The Southwestern University Pirates started the season ranked ninth in NCAA Division III by the American Volleyball Coaches Association (AVCA) and finished in a five-set loss to No. 4 Colorado College in the Southern Collegiate Athletic Conference (SCAC) championship match.
In between was the story of a young team buoyed by strong leadership from a small senior class, working to find its footing among the nation's elite teams.
The Pirates began the season ranked in the top 10 nationally, which spoke to the amount of talent they had. However, having a lot of newcomers to the 2018 team and three consecutive losses to nationally or regionally ranked teams in three sets each, revealed how inexperienced the team was.
The Pirates finished 18-12, including 12-4 in conference, receiving more votes than any other team outside the AVCA Coaches' Poll's Top 25 and finishing on the outside looking in at an NCAA Tournament bid.

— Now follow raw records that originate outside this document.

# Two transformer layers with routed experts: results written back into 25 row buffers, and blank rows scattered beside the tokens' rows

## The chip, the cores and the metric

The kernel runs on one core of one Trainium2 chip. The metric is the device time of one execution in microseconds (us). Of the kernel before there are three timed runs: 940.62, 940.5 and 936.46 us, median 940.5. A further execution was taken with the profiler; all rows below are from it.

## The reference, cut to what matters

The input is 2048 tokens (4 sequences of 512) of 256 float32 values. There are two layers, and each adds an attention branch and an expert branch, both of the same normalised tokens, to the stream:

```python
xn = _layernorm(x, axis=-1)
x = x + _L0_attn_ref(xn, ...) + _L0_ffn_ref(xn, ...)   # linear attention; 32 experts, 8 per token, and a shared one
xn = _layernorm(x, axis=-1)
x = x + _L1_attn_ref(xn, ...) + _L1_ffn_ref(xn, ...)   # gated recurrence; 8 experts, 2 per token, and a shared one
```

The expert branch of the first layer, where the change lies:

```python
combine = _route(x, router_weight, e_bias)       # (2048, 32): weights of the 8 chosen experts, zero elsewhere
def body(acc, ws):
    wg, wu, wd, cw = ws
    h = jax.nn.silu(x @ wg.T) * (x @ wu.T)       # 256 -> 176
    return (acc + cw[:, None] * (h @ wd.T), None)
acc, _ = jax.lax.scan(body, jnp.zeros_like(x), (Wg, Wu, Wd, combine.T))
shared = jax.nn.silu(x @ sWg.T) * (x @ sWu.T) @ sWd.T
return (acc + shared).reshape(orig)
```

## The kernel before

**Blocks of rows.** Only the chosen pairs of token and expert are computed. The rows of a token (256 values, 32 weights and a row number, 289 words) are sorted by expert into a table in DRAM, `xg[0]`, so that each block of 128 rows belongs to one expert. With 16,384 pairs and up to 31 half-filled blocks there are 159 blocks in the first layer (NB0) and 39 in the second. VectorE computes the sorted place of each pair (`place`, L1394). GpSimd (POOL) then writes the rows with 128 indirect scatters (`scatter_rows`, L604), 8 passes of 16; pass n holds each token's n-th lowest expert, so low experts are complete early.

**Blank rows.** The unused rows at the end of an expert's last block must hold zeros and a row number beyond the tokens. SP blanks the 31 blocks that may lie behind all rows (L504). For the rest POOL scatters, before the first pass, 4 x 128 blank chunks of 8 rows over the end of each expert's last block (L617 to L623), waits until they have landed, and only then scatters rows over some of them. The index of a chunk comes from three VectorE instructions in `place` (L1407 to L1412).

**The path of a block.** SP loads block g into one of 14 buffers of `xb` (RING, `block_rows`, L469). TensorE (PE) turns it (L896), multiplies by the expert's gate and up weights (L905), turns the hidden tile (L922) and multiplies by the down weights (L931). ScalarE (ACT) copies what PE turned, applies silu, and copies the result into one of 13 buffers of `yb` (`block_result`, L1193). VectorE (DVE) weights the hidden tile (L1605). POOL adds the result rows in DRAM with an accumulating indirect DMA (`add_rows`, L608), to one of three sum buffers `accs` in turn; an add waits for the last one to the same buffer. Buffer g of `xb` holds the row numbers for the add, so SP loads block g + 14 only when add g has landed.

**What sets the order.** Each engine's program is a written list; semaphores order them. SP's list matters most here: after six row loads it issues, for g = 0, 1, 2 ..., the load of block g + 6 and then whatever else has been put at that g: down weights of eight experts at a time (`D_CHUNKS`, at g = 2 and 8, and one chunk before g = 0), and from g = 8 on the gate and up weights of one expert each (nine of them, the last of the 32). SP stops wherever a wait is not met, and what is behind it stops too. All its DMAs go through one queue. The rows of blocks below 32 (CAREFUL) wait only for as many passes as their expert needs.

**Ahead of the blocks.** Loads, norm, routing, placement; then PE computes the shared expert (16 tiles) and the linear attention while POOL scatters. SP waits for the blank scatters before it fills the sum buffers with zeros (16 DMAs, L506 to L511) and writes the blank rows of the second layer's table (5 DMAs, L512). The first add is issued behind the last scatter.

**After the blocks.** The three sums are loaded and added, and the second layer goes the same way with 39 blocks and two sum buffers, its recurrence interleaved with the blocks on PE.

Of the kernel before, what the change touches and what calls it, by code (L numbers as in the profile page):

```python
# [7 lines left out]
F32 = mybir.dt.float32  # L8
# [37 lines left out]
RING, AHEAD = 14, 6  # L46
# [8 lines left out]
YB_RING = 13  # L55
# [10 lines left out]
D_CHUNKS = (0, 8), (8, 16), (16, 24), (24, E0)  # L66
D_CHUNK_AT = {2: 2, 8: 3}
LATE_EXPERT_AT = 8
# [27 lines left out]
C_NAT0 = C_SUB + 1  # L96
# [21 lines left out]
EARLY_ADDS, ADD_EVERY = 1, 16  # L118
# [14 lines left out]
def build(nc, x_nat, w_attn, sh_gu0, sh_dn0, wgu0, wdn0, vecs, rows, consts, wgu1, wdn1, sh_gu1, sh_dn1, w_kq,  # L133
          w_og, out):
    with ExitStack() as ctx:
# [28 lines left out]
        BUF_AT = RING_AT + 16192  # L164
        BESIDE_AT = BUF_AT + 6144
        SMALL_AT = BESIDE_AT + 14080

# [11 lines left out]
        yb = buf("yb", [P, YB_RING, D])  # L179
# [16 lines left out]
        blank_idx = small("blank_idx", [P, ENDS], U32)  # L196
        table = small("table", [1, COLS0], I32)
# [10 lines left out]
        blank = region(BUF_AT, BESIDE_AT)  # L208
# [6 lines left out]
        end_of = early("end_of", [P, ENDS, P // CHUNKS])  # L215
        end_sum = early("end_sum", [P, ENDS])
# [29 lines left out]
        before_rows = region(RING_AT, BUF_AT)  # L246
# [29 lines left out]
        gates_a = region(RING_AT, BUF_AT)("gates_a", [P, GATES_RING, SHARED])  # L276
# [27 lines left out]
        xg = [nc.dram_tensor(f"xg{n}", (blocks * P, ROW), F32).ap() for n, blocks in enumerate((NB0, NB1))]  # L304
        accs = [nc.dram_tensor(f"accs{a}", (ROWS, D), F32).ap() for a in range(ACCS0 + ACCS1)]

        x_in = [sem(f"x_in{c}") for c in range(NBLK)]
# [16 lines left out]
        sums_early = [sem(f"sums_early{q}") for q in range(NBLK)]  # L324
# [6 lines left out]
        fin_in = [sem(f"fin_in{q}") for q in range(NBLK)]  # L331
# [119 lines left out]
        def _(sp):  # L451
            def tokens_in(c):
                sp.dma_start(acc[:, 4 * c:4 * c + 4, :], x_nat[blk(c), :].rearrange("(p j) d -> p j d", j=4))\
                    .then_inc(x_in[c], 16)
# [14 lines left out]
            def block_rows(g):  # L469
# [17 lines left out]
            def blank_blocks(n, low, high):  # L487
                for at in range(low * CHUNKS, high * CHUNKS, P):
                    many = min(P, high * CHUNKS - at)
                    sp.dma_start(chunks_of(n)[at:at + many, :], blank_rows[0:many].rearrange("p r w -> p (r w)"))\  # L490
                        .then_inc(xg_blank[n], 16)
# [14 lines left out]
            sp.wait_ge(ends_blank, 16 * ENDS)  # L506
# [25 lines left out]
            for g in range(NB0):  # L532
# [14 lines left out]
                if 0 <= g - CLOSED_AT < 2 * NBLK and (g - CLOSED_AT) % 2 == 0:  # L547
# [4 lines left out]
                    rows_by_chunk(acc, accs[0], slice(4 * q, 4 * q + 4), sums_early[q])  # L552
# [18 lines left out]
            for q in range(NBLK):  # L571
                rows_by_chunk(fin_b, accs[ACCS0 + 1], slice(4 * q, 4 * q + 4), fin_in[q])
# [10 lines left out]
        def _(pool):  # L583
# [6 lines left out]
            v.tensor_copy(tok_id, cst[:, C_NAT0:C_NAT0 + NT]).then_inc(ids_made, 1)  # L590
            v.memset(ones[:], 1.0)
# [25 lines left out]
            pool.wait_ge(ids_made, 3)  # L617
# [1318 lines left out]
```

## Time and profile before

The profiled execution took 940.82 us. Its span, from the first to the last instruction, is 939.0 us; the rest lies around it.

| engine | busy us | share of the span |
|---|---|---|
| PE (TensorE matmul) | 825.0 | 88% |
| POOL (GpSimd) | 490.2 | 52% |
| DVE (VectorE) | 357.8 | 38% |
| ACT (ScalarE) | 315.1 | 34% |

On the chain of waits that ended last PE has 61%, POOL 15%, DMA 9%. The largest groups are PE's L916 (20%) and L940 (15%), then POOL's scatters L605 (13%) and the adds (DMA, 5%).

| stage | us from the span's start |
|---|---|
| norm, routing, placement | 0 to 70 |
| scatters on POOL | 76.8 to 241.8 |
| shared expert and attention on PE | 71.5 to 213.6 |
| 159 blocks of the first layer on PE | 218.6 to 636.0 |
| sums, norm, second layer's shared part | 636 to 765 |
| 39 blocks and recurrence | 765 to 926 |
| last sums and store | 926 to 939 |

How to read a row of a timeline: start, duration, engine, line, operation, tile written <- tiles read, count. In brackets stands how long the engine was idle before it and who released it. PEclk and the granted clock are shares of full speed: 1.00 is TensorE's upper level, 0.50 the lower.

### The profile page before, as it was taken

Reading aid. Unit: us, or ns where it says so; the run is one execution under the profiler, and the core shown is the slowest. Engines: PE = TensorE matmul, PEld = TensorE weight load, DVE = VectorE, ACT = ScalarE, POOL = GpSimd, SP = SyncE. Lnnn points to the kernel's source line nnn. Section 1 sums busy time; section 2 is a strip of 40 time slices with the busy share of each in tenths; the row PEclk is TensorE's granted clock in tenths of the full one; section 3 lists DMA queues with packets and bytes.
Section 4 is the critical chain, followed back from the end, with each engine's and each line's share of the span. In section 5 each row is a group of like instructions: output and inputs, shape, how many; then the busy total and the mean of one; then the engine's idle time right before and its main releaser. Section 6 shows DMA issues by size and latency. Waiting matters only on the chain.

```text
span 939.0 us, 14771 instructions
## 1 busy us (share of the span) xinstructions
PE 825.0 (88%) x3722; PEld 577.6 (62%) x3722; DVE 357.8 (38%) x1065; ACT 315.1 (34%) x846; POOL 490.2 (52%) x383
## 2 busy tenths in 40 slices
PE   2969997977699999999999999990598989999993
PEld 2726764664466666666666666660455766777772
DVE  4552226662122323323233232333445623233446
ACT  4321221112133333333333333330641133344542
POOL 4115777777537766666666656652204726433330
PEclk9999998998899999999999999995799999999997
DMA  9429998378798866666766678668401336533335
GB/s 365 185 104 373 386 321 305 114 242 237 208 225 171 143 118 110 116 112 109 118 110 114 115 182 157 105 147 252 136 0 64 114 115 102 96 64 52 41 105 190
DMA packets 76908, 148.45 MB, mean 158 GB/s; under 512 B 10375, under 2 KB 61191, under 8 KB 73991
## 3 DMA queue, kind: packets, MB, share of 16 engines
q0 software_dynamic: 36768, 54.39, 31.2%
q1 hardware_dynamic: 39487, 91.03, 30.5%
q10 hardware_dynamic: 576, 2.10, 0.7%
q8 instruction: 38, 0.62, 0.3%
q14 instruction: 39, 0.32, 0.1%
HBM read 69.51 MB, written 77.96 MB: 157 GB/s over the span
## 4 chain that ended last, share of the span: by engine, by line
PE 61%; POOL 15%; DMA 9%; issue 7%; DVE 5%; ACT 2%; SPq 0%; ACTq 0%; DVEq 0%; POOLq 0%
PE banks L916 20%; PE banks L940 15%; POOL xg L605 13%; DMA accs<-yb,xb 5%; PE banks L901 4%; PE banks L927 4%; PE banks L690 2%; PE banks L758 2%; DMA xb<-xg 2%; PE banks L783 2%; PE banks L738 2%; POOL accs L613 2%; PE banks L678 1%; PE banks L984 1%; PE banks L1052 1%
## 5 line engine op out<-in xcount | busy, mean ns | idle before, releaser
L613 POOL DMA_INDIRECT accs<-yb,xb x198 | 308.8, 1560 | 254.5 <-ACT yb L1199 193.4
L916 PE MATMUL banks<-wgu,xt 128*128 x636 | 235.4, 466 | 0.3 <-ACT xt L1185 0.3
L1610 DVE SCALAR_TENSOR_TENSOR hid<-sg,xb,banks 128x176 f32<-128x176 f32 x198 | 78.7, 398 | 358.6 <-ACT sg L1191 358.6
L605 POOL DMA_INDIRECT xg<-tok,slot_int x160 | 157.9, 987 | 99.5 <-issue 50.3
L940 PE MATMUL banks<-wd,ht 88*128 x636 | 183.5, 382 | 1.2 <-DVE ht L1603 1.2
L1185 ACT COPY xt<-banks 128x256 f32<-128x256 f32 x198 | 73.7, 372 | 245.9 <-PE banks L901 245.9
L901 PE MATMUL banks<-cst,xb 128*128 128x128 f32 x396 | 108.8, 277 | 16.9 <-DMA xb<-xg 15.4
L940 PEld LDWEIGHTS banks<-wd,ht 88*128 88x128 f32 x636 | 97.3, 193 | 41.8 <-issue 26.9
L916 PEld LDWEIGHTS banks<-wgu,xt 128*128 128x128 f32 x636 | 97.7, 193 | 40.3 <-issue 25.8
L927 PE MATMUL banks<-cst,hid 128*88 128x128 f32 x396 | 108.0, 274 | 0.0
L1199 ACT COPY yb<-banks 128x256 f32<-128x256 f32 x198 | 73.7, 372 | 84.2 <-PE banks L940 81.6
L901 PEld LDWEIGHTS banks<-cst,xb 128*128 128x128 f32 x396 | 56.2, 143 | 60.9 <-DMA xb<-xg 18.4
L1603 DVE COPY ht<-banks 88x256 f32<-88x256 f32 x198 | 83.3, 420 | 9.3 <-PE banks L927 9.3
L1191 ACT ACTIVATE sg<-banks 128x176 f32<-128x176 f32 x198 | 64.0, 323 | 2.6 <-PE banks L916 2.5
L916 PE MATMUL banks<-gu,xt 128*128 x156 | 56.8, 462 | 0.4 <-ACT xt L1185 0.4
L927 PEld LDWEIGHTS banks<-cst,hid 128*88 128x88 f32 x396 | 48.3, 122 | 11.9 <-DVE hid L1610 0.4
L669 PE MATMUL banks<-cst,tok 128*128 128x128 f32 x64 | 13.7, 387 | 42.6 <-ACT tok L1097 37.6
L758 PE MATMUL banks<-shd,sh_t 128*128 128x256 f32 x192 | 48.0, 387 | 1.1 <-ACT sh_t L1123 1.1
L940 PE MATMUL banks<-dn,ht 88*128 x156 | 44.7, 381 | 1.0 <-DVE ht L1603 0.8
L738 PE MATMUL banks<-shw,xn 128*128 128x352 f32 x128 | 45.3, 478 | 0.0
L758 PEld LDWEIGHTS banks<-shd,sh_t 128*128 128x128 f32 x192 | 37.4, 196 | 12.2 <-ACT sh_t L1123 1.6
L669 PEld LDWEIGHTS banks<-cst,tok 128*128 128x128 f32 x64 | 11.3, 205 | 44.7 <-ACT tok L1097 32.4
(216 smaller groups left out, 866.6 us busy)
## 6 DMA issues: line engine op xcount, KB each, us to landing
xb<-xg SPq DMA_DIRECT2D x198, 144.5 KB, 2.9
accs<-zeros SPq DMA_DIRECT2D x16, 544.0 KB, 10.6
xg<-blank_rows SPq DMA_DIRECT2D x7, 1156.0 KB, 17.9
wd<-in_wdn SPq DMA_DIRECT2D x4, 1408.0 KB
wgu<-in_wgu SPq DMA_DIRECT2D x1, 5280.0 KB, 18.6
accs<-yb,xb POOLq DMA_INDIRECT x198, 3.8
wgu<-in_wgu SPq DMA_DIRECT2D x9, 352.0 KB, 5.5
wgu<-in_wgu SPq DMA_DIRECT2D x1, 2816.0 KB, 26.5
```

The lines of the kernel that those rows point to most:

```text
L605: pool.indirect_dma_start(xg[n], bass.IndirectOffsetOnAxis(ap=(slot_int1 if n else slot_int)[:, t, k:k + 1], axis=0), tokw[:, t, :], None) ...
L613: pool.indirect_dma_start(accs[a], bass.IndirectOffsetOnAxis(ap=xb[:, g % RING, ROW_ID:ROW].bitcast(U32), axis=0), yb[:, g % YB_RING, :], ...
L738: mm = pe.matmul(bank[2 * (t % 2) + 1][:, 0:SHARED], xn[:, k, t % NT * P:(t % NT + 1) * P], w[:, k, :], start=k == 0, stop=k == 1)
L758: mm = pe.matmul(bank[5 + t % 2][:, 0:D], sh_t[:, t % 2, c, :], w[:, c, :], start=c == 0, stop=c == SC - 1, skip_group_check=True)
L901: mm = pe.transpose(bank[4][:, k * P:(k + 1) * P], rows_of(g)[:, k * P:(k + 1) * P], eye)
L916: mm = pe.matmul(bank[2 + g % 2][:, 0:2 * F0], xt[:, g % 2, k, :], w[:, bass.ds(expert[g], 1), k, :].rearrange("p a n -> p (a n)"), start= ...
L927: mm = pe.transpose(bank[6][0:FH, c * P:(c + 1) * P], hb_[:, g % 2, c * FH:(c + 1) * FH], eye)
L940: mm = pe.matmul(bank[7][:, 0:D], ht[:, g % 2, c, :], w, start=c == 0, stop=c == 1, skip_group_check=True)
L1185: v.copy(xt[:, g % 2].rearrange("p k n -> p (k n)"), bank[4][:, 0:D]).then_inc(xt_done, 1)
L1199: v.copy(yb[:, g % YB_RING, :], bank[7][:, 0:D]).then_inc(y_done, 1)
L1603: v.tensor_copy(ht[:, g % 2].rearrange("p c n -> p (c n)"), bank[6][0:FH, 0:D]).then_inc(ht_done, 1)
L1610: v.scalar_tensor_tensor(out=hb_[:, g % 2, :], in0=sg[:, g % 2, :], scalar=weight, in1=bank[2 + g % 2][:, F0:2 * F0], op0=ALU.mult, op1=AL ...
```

When facing elite competition early, the Pirates struggled, losing to nationally-ranked Trinity and Colorado College in three and four sets. By the end, they defeated Trinity in four and took Colorado College to five.
"If you look at it, we had zero bad losses. All of our losses were to nationally and regionally ranked opponents," Head Coach Don Flora said. "To have that sense we were battling and battling, getting closer to breakthrough wins, those were really important steps of our growth."
The cathartic moment of the season came in October against a string of nationally ranked opponents, taking both Texas-Tyler and Mary Hardin-Baylor to five sets. After losing to Colorado College, the Pirates reeled off seven consecutive wins before a five-set loss to Trinity in the last match of the regular season.
"There were a lot of great markers in the sand of our growth, but that stretch solidified in our minds that we can," Flora said. "And once we decided we could, we did."
Nine first-year students composed more than half of the Pirates' 17-woman roster and the strides made by the team were exemplified by Ashley Whitlock, who went from not starting to making Second Team All-ACAC.
Whitlock led the conference in blocks per set (0.89) and hitting percentage (.395) in conference play.
"This is a really good conference and Ashley went from not playing to being one of the best middle blocker, numbers-wise, in conference play," Flora said. "It really threw me off when I saw her numbers at the end of the year. Over the last few weeks, she really ascended to another level."
The rest of the team matched that growth. Whether first-year setter Makenzie Mendez improvement sparked the emergence of the Pirates' young front row. The development of new options sped up her progression as she stepped up as one of the best young setters in the conference, helping Southwestern improve its efficiency throughout conference play.
"What Makenzie did to take over the offense, to run the offense and lead the team, making decisions, was huge," Flora said. "She had a really good tournament with 22 digs against Colorado College."
One-by-one and as a collective unit, the young players stepped up. Ali Grona made key digs throughout the tournament, stopping big swings with no block up to thwart opponents' best shots. Alyssa Dooley found seams against Trinity in the last match of the regular season, earning the final SCAC Offensive Player of the Week of the season.
"One of the things with our program is learning is job one," Flora said. "We really want our student-athletes to understand the game.
"Volleyball IQ is an important component of what we look for in who we recruit and what we expect from them during their time here. The magic is in their ability to want to learn and improve."
For the second year in a row, the Pirates' development program paid off with a senior making the All-SCAC First Team after not making an all-conference team in any of their previous three years.
Jamison Duck led the conference in kills per set (3.25), showing an all-around game by finishing second on the team in digs with 15 double-doubles in points and digs during the regular season.
"She just bought into the process of learning," Flora said. "Jamison and Brandi Campos had really strong years for us. If you look at them, Jillian Jeane, and the leadership they brought as seniors, they left the program better than they found it."